24 Ağustos 2008’de Londra Yazıları köşesinde ilk yazımda o zaman Londra Belediye Başkanlığına yeni seçilmiş Boris Johnson’ı yazmışım ve yazdığı şiir ve 301. Madde tartışmasını paylaşmışım.

Baba tarafından gerçek Osmanlı torunu olan ve anne tarafından da ‘soylu’ olan Boris’in önlenemez yükselişi o günden beri devam ediyor. Büyük büyük babası Ali Kemal son Osmanlı meclisinde Damat Ferit hükümetinde bakanlık yapmış ve sonra, rivayete göre, Kuvayi Milliye komutanlarından birisi tarafından, Atatürk’ün talimatına rağmen, el altından linç ettirilmiş.

Haftalardır Boris ile arası fena halde bozulmuş olan eski baş danışmanı Dominic Cummings tarafından piyasaya sürüldüğü tahmin edilen Kovid önlemlerine dair açıklamaları ve birilerinin dairesini döştettiği ortaya çıkan Brexit kahramanı başbakan sıkıntıda. Boris’in dairesini kimin döşettiği önemli ama küçük bir mesele. Önemi yolsuzluklar ve ahlaksızlıklar buz dağının ucunu göstermesinden geliyor.

Huydan mıdır, kökenlerden midir bilinmez ama Boris’in böyle ‘ufak’ yolsuzluk ve ahlaksızlık manevralarına neredeyse alıştık. Boris dünyanın demokratik ülkelerinde sadece bizde görülen pek çok biricik özelliğe sahip. Örneğin, kimse Boris’in kaç çocuğu olduğunu bil(e)miyor. Wikipedia durumu ‘en az 6’ diye özetliyor. Kendisi de açıklamıyor. En azından bildiklerini açıklasa. İki haftadır soruyorlar, ‘dairenin dekorasyon ve döşeme masraflarını kim ödedi’ diye ve net bir yanıt yok.

Unutulacağından emin. Bu konuda kendisine katılmak zorundayız. Maalesef insanların çok büyük bir çoğunluğu pek çok şeyi kolay ve çabuk unutuyor. Örneğin Pandemi’de ölü sayısında hala dünyanın önde gelen ülkelerinden biriyiz ve en az 130 bin kişi öldü. Şimdi 34 milyon aşı yapmışız ve dünya lideriyiz. Boris’in istediği sadece bunu hatırlamamız.

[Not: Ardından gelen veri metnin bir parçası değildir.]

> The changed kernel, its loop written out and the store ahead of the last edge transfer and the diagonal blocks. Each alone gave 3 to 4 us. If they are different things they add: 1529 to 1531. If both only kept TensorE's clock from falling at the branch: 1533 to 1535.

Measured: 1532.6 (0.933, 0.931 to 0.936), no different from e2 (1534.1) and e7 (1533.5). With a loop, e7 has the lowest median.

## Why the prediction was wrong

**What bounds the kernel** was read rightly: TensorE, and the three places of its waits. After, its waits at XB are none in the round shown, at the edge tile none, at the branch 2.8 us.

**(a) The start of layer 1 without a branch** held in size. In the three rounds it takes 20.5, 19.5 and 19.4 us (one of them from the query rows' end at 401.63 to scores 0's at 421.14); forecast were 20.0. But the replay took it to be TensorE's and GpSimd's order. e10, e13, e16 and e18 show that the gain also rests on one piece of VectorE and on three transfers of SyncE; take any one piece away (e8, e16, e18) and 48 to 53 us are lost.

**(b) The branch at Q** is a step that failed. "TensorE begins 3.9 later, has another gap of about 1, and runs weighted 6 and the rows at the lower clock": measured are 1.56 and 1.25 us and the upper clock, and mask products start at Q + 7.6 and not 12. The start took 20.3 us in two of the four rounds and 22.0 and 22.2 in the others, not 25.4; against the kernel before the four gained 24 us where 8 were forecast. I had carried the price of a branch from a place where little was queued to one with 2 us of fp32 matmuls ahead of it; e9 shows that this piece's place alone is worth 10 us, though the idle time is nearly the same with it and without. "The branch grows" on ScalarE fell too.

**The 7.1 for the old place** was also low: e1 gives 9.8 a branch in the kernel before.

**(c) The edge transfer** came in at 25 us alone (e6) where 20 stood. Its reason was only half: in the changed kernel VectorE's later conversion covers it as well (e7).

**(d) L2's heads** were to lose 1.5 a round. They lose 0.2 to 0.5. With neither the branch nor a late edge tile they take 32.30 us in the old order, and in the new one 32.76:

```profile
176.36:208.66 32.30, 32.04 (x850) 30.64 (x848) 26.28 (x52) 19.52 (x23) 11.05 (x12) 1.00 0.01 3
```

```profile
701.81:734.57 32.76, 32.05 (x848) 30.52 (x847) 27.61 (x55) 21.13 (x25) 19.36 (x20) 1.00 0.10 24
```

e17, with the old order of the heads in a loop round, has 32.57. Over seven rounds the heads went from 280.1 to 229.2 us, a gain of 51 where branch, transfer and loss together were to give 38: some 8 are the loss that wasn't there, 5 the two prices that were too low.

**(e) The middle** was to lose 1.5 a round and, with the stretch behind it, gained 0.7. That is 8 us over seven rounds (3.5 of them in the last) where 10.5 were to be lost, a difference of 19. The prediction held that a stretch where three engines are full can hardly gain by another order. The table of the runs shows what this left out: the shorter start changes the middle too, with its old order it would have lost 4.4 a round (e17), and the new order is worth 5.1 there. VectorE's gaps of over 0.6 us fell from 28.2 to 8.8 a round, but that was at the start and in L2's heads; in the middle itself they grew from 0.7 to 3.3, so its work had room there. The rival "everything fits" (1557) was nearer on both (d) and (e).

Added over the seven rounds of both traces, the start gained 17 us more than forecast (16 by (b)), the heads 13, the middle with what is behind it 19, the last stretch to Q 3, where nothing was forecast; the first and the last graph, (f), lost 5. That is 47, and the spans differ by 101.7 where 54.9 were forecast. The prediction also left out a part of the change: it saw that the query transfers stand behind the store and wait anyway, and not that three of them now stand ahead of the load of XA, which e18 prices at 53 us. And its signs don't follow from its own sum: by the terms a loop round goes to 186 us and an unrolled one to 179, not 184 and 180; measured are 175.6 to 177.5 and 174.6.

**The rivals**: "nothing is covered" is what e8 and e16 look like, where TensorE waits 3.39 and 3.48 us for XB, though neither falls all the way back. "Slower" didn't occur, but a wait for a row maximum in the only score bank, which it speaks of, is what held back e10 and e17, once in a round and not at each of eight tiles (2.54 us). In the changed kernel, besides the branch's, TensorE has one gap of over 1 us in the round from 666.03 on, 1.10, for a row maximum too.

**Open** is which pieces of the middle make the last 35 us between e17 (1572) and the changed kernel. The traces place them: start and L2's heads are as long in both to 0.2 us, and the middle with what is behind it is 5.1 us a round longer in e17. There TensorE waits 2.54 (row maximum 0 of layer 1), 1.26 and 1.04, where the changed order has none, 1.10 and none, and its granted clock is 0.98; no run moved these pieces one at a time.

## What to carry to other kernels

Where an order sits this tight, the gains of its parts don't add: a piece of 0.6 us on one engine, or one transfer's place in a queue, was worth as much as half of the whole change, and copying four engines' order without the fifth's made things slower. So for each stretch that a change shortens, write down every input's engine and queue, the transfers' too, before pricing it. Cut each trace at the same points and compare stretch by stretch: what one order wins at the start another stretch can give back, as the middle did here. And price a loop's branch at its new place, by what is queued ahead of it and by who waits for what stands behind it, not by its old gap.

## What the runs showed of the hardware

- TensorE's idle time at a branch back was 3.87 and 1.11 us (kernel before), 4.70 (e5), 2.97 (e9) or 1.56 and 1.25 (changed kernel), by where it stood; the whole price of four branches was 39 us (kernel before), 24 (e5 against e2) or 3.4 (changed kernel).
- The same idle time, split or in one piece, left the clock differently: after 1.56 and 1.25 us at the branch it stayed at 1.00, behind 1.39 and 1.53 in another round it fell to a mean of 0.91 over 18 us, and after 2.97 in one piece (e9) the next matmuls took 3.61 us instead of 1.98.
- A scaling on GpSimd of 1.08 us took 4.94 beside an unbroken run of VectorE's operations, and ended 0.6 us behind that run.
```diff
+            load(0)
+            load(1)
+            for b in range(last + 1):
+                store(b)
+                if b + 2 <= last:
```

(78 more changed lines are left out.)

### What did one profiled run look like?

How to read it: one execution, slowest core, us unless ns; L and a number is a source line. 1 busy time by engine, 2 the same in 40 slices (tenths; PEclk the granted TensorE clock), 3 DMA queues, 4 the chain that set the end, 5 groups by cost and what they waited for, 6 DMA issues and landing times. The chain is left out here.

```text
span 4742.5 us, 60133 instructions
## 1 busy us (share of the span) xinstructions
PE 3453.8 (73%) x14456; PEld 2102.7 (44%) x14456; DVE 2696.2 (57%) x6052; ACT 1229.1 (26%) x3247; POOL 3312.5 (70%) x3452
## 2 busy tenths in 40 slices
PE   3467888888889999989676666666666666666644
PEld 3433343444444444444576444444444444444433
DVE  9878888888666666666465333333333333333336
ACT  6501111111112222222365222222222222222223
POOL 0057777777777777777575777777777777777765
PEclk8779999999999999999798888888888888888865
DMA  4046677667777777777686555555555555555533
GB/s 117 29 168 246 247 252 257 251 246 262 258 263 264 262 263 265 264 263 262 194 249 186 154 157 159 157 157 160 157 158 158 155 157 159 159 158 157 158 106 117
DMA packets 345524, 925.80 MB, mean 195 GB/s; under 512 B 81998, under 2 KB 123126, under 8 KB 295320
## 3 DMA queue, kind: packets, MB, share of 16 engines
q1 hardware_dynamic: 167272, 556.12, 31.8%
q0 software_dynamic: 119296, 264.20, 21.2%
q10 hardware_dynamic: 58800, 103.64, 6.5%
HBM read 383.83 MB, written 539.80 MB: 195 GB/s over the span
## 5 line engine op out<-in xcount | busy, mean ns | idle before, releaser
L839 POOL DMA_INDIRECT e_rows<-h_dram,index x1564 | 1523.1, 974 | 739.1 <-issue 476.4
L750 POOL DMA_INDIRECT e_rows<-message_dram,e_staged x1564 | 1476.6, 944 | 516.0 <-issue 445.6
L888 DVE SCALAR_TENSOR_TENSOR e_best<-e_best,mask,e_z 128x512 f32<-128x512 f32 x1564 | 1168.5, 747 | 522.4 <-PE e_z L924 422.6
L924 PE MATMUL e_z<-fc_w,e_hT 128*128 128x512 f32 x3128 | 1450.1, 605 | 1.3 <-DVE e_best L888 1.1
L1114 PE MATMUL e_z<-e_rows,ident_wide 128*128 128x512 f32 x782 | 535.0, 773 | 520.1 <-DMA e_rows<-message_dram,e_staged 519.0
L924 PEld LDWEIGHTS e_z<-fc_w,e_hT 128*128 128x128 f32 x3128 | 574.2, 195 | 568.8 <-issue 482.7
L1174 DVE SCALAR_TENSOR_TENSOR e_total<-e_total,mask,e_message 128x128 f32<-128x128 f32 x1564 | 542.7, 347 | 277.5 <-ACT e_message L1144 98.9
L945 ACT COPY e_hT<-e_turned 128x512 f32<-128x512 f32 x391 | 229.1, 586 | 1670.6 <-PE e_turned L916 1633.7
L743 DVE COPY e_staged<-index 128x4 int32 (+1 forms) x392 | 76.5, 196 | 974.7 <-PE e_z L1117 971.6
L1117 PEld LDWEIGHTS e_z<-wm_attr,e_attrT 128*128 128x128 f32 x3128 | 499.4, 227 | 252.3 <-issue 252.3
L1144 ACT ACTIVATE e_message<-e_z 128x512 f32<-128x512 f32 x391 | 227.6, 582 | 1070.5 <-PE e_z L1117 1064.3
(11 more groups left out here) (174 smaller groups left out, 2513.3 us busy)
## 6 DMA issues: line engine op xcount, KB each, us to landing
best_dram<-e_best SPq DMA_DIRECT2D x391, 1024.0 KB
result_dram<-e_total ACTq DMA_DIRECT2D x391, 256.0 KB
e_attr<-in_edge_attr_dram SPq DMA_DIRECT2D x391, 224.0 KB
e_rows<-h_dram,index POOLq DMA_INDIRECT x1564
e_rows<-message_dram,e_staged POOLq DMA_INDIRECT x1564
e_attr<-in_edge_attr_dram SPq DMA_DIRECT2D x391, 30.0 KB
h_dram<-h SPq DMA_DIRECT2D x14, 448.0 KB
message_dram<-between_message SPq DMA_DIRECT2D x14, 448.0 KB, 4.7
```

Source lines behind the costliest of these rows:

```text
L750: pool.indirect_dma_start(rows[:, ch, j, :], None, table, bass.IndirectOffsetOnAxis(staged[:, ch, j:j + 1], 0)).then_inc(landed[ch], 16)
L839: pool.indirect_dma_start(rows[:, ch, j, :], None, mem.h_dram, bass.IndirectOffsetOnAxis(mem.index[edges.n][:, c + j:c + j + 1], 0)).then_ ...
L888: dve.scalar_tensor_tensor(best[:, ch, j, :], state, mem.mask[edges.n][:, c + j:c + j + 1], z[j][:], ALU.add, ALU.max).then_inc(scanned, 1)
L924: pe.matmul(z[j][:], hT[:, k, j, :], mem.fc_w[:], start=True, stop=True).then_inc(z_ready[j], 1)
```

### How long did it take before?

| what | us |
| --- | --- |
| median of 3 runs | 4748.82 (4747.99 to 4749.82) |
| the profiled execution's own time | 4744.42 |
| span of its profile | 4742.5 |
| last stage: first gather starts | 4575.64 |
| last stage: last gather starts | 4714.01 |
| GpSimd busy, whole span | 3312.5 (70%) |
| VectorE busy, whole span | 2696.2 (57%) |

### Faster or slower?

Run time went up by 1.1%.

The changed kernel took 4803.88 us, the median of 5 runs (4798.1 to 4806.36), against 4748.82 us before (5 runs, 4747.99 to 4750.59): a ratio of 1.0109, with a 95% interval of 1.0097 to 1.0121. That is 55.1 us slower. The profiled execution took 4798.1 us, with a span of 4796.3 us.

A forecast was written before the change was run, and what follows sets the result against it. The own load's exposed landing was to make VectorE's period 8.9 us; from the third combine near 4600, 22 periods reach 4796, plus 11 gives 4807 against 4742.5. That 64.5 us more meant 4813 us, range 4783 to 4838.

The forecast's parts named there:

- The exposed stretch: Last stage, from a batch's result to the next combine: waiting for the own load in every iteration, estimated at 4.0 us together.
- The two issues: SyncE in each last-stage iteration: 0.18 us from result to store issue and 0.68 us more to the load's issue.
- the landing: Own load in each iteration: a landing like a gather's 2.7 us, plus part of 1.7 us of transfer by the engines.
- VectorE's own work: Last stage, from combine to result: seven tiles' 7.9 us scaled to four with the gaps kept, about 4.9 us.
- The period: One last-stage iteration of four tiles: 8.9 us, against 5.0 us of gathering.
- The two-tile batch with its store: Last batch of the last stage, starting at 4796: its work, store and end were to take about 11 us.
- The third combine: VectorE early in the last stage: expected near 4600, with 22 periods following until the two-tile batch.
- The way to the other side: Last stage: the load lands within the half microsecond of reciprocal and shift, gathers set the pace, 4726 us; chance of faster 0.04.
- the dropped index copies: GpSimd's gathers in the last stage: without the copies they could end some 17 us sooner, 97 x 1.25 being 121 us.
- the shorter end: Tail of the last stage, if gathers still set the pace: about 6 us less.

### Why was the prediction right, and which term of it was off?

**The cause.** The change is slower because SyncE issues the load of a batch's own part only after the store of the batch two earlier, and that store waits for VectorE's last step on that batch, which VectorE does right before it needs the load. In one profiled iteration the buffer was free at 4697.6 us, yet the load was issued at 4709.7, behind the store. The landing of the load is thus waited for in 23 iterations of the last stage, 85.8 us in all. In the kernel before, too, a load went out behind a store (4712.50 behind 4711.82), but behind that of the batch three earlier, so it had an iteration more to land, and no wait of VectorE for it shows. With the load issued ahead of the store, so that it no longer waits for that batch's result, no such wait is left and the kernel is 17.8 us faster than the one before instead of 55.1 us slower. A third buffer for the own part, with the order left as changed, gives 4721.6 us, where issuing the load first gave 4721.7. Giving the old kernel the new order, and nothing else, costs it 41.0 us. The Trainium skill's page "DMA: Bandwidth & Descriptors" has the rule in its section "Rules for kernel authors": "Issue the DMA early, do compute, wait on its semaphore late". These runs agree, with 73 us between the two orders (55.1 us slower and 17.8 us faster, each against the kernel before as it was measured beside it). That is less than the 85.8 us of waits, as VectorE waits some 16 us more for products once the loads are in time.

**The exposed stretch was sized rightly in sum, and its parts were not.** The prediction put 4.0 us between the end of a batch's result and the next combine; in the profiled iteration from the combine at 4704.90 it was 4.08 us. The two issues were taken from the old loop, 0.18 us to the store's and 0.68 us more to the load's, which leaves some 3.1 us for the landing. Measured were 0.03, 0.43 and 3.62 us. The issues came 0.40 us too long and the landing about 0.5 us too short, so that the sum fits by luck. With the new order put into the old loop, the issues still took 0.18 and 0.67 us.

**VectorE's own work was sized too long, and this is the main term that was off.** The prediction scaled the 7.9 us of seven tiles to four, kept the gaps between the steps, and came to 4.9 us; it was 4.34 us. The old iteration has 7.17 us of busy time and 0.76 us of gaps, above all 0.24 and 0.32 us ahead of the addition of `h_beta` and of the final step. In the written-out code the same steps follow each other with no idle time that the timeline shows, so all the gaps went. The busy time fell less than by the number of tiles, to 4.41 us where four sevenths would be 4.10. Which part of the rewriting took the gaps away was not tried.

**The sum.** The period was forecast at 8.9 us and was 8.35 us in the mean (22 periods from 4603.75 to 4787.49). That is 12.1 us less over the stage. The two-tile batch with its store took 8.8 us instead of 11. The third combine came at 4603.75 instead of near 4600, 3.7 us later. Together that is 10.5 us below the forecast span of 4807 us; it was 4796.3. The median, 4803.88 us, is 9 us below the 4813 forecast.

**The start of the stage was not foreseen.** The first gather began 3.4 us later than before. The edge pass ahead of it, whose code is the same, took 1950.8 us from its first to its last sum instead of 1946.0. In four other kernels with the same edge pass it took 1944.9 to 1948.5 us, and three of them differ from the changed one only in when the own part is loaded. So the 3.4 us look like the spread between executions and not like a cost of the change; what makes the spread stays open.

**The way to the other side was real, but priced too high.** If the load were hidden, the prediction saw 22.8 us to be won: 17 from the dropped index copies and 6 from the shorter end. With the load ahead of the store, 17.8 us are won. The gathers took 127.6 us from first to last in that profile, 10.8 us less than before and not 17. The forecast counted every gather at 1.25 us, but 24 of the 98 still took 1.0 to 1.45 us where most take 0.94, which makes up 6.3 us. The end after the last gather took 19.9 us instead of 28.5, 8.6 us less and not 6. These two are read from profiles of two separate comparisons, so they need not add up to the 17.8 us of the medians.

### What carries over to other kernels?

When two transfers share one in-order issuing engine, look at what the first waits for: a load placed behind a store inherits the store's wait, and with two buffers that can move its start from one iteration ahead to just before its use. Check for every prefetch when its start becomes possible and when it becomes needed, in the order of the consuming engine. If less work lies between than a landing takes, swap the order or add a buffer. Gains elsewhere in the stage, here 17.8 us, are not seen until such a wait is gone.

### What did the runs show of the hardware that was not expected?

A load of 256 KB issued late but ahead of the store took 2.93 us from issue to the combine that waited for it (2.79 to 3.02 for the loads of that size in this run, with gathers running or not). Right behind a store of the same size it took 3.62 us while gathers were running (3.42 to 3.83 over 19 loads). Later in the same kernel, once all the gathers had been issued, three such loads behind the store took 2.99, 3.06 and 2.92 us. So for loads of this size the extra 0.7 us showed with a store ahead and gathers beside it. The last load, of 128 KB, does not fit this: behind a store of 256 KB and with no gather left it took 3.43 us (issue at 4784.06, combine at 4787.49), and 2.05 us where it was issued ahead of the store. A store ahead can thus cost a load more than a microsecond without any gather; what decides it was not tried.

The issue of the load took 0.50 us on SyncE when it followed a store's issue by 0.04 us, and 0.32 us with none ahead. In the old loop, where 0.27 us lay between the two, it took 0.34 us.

Siyasette ahlaksızlık maalesef Boris ve Muhafazakar Parti ile sınırlı değil. Boris Johnson ve Theresa May’den önce iki dönem başbakanlık yapan David Cameron da bilumum şirketlere yaptığı danışmanlıklar ve bu şirketlerin ‘önlenemez yükselişleri’ ile gündeme geldi. Bakanlara gönderdiği mesajlar, ettiği telefonlar sapır sapır ortaya saçıldı.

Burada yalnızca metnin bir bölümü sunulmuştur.